**YOUR TASK:** Please retype the data below in full.

***** DATA RECORDS *****

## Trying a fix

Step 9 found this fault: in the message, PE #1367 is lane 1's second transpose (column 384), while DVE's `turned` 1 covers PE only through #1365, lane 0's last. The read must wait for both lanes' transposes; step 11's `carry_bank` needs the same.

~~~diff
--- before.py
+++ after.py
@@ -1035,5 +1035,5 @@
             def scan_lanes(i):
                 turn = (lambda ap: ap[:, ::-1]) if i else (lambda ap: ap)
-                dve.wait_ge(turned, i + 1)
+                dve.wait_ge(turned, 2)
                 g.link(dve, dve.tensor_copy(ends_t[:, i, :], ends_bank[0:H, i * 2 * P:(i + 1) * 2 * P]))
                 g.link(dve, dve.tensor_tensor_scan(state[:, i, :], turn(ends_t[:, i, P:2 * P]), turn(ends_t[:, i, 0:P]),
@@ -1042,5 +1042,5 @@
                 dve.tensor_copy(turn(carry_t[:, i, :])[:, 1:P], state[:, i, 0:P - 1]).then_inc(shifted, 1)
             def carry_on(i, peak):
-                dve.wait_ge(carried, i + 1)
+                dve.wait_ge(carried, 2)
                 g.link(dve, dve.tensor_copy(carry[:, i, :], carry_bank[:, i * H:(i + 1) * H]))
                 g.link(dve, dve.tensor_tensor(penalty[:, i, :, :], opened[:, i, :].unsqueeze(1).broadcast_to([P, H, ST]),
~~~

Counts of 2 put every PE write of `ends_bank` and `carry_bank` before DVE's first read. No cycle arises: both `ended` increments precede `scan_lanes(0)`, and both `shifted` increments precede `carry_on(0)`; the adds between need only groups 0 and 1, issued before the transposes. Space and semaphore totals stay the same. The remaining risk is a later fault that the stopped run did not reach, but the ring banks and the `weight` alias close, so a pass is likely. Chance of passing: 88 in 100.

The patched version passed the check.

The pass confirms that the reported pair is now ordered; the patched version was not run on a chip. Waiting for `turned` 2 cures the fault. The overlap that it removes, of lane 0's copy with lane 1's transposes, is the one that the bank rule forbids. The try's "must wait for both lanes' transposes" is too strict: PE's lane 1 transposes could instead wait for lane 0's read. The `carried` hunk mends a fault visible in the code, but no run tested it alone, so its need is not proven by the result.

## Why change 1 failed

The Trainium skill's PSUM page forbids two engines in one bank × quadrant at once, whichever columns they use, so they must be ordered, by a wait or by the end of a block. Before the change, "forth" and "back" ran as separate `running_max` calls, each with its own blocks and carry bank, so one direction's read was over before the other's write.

*****

**OUTPUT BELOW:**
## Trying a fix

Step 9 found this fault: in the message, PE #1367 is lane 1's second transpose (column 384), while DVE's `turned` 1 covers PE only through #1365, lane 0's last. The read must wait for both lanes' transposes; step 11's `carry_bank` needs the same.

~~~diff
--- before.py
+++ after.py
@@ -1035,5 +1035,5 @@
             def scan_lanes(i):
                 turn = (lambda ap: ap[:, ::-1]) if i else (lambda ap: ap)
-                dve.wait_ge(turned, i + 1)
+                dve.wait_ge(turned, 2)
                 g.link(dve, dve.tensor_copy(ends_t[:, i, :], ends_bank[0:H, i * 2 * P:(i + 1) * 2 * P]))
                 g.link(dve, dve.tensor_tensor_scan(state[:, i, :], turn(ends_t[:, i, P:2 * P]), turn(ends_t[:, i, 0:P]),
@@ -1042,5 +1042,5 @@
                 dve.tensor_copy(turn(carry_t[:, i, :])[:, 1:P], state[:, i, 0:P - 1]).then_inc(shifted, 1)
             def carry_on(i, peak):
-                dve.wait_ge(carried, i + 1)
+                dve.wait_ge(carried, 2)
                 g.link(dve, dve.tensor_copy(carry[:, i, :], carry_bank[:, i * H:(i + 1) * H]))
                 g.link(dve, dve.tensor_tensor(penalty[:, i, :, :], opened[:, i, :].unsqueeze(1).broadcast_to([P, H, ST]),
~~~

Counts of 2 put every PE write of `ends_bank` and `carry_bank` before DVE's first read. No cycle arises: both `ended` increments precede `scan_lanes(0)`, and both `shifted` increments precede `carry_on(0)`; the adds between need only groups 0 and 1, issued before the transposes. Space and semaphore totals stay the same. The remaining risk is a later fault that the stopped run did not reach, but the ring banks and the `weight` alias close, so a pass is likely. Chance of passing: 88 in 100.

The patched version passed the check.

The pass confirms that the reported pair is now ordered; the patched version was not run on a chip. Waiting for `turned` 2 cures the fault. The overlap that it removes, of lane 0's copy with lane 1's transposes, is the one that the bank rule forbids. The try's "must wait for both lanes' transposes" is too strict: PE's lane 1 transposes could instead wait for lane 0's read. The `carried` hunk mends a fault visible in the code, but no run tested it alone, so its need is not proven by the result.

## Why change 1 failed

The Trainium skill's PSUM page forbids two engines in one bank × quadrant at once, whichever columns they use, so they must be ordered, by a wait or by the end of a block. Before the change, "forth" and "back" ran as separate `running_max` calls, each with its own blocks and carry bank, so one direction's read was over before the other's write.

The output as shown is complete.